我开始学习 Rust,在进行实验时,我发现所有权如何应用于我不理解的元组和数组的方式有所不同。基本上,以下代码显示了差异:
#![allow(unused_variables)]
struct Inner {
in_a: u8,
in_b: u8
}
struct Outer1 {
a: [Inner; 2]
}
struct Outer2 {
a: (Inner, Inner)
}
fn test_ownership(num: &mut u8, inner: &Inner) {
}
fn main() {
let mut out1 = Outer1 {
a: [Inner {in_a: 1, in_b: 2}, Inner {in_a: 3, in_b: 4}]
};
let mut out2 = Outer2 {
a: (Inner {in_a: 1, in_b: 2}, Inner {in_a: 3, in_b: 4})
};
// This fails to compile
test_ownership(&mut out1.a[0].in_a, &out1.a[1]);
// But this works!
test_ownership(&mut out2.a.0.in_a, &out2.a.1);
}
第一次调用test_ownership()不会编译,正如预期的那样,Rust 会发出一个错误,抱怨同时获取对 的可变和不可变引用out1.a[_]。

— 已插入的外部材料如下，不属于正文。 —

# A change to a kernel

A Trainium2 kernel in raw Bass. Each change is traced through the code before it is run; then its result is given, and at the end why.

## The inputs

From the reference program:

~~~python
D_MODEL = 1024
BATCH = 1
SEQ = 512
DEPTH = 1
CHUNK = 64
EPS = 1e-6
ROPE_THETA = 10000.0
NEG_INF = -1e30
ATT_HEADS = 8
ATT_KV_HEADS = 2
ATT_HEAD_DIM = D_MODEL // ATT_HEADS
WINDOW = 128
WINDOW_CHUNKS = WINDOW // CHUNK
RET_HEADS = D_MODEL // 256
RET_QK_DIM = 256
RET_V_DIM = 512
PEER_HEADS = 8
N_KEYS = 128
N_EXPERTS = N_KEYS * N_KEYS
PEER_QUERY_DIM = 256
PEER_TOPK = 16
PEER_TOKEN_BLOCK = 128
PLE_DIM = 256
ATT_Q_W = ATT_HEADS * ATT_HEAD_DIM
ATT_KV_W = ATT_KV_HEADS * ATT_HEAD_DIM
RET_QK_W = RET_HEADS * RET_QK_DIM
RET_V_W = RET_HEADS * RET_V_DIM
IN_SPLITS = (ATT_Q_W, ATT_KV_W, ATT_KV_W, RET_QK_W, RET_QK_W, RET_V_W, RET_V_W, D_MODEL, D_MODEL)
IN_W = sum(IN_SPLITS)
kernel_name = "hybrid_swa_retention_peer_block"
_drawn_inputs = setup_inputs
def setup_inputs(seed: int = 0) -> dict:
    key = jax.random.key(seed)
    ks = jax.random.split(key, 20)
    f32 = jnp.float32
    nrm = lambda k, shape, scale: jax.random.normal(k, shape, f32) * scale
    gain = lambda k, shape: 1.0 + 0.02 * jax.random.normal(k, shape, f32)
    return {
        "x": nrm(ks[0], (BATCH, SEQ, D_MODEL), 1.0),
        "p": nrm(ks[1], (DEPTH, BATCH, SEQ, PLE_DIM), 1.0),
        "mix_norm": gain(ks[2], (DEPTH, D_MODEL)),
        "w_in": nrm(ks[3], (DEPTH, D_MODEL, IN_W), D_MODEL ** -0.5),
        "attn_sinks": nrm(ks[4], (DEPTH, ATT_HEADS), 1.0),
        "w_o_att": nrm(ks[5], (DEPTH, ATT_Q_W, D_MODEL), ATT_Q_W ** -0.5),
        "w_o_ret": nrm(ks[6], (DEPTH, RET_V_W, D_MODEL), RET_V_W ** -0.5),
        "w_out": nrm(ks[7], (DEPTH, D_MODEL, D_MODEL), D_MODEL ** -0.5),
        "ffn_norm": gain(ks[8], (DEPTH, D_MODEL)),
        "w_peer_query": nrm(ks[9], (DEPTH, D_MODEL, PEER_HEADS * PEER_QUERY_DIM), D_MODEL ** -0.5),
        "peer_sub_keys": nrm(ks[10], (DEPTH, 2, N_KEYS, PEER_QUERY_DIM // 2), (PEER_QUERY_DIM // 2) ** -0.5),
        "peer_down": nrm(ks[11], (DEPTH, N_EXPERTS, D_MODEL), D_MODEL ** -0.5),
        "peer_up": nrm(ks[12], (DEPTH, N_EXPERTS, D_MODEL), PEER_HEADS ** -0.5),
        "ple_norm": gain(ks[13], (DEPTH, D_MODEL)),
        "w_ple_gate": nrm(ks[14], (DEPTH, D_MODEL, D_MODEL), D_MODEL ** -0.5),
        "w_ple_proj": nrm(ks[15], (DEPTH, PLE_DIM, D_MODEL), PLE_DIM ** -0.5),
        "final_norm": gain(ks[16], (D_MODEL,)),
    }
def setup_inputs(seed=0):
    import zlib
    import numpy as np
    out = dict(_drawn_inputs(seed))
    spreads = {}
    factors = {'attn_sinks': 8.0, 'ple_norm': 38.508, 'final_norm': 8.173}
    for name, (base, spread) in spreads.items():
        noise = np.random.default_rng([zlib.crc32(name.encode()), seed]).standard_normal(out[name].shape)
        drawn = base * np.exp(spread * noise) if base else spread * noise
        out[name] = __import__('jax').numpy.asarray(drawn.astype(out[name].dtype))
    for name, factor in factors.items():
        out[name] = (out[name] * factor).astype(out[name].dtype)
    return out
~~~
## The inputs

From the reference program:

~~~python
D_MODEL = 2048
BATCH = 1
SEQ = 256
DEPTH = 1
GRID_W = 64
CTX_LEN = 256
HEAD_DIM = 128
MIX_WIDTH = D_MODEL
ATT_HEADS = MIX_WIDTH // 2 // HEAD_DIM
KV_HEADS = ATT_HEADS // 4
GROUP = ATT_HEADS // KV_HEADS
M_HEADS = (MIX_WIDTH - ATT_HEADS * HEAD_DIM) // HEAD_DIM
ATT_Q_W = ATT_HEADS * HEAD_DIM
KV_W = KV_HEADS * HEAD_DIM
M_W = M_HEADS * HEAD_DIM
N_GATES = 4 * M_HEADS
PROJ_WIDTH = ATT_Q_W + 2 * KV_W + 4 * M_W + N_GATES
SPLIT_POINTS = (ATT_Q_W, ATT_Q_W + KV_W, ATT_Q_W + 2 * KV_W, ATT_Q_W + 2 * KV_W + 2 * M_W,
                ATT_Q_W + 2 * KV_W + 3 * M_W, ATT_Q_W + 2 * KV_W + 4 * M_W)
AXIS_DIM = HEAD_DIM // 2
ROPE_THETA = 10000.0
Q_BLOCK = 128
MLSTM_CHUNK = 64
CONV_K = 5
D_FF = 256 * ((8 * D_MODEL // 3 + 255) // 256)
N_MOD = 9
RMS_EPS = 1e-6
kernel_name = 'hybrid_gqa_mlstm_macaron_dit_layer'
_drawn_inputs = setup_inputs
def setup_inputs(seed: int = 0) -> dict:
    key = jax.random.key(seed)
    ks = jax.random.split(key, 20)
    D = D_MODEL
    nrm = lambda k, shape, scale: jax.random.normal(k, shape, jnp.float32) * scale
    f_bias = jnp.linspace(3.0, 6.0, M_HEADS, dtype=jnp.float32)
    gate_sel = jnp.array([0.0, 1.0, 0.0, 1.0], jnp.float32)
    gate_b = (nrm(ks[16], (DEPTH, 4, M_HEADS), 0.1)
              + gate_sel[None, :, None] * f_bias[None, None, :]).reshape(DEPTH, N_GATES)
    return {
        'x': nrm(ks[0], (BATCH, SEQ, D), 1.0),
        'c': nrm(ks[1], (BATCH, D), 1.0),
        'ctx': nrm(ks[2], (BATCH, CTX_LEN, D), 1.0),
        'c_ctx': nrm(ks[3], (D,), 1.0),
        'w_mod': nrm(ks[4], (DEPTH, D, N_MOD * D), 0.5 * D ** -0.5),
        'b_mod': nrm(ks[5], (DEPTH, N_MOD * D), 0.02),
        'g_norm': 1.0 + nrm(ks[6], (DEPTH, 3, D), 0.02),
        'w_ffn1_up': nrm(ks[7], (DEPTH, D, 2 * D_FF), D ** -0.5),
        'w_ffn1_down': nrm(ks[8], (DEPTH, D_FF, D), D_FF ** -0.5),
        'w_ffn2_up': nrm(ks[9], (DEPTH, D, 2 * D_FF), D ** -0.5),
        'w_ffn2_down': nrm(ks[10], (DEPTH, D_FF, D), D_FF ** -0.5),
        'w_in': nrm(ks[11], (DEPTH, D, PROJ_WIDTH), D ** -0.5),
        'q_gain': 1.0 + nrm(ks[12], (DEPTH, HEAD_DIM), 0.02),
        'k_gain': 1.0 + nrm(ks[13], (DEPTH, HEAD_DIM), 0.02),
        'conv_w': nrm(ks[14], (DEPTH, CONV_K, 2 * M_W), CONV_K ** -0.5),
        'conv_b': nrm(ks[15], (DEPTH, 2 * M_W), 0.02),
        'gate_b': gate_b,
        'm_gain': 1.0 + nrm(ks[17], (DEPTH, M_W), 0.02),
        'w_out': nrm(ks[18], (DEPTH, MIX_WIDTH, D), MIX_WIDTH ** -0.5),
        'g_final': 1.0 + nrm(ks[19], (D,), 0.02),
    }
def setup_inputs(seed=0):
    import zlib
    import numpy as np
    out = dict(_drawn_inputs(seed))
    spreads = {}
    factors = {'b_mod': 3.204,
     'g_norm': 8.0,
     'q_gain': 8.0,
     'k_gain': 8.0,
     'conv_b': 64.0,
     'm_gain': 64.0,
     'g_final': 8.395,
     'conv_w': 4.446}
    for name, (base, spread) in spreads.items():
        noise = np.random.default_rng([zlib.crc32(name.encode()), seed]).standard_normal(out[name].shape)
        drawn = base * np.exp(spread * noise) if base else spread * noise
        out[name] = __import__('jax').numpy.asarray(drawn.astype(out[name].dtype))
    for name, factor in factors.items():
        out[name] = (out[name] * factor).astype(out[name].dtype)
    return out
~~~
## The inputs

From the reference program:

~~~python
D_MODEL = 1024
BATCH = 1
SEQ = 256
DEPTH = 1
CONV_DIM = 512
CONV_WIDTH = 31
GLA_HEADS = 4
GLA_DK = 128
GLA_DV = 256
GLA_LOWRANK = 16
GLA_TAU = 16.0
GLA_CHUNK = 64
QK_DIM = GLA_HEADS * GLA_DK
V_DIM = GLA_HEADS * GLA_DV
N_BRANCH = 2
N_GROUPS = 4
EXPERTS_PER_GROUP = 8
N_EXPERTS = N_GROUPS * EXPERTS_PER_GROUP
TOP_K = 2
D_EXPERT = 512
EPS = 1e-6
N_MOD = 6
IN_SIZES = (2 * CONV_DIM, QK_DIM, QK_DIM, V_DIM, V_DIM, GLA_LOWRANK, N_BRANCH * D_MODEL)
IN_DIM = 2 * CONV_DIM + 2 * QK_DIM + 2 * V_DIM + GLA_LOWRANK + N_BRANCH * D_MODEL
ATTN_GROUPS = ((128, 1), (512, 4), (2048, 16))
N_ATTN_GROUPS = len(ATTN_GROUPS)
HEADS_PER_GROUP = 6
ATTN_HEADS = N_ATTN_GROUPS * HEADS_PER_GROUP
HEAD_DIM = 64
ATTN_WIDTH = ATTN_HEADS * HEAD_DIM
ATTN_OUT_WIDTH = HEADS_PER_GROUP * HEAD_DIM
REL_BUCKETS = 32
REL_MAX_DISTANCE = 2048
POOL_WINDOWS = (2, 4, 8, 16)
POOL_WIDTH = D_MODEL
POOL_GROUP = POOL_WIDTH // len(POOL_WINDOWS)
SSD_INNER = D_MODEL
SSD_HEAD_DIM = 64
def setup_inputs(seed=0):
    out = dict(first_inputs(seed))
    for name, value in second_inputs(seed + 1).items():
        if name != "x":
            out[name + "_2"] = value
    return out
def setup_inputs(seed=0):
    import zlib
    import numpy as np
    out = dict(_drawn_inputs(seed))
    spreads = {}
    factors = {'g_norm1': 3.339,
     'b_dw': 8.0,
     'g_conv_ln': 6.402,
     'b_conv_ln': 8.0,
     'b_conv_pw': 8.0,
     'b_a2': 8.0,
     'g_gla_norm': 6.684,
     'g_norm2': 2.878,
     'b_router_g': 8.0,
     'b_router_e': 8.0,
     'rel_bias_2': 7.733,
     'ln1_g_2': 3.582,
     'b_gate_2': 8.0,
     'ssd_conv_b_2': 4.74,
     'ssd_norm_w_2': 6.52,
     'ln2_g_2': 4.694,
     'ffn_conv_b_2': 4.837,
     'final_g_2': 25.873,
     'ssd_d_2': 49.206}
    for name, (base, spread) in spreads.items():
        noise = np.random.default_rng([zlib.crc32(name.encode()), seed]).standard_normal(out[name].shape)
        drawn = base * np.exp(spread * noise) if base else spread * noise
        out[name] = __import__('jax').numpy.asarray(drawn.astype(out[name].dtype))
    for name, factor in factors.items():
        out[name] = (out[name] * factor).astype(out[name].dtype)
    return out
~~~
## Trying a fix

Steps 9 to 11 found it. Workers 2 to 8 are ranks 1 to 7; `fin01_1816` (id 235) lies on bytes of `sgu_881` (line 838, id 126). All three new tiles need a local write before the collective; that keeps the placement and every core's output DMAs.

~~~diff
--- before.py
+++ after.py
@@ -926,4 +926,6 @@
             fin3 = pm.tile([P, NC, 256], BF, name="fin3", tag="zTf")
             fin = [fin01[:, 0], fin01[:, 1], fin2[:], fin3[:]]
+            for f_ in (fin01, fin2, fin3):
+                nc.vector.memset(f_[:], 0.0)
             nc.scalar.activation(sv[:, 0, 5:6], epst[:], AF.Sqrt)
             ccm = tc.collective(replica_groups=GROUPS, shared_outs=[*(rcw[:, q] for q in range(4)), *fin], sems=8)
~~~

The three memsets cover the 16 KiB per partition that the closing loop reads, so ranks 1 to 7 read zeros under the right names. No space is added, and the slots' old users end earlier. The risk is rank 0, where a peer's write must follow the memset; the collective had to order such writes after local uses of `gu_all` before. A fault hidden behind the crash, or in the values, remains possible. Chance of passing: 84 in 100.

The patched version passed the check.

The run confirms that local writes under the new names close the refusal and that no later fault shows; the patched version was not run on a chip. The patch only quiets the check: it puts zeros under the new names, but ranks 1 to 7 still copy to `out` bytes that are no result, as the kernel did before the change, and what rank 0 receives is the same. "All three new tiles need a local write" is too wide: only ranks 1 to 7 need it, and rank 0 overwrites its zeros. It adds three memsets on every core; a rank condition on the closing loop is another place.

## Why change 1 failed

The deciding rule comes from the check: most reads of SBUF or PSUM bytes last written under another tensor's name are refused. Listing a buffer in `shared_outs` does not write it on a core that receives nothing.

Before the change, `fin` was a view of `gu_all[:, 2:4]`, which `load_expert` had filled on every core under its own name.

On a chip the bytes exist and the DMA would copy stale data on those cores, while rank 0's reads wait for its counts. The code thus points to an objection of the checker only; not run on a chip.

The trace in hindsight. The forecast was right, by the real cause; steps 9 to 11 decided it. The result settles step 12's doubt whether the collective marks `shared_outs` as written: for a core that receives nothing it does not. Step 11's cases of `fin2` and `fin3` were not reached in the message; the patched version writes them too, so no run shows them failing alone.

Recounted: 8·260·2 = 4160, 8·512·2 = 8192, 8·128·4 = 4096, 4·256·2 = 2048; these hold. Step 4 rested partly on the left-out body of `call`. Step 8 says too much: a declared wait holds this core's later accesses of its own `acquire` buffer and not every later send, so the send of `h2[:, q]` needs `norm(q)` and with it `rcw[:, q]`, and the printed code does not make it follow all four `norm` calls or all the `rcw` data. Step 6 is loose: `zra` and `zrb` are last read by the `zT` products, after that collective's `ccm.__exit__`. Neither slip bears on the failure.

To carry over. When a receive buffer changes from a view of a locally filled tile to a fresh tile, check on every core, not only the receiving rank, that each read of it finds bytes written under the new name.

error[E0502]: cannot borrow `out1.a[_]` as immutable because it is also borrowed as mutable
--> src/main.rs:27:41
|
27 | test_ownership(&mut out1.a[0].in_a, &out1.a[1]);
| -------------- ------------------- ^^^^^^^^^^ immutable borrow occurs here
| | |
| | mutable borrow occurs here
| mutable borrow later used by call
但我不明白的是,为什么第二次调用test_ownership()不会使借用检查器发疯?似乎数组被视为一个独立于被访问索引的整体,但元组允许对其不同索引的多个可变引用。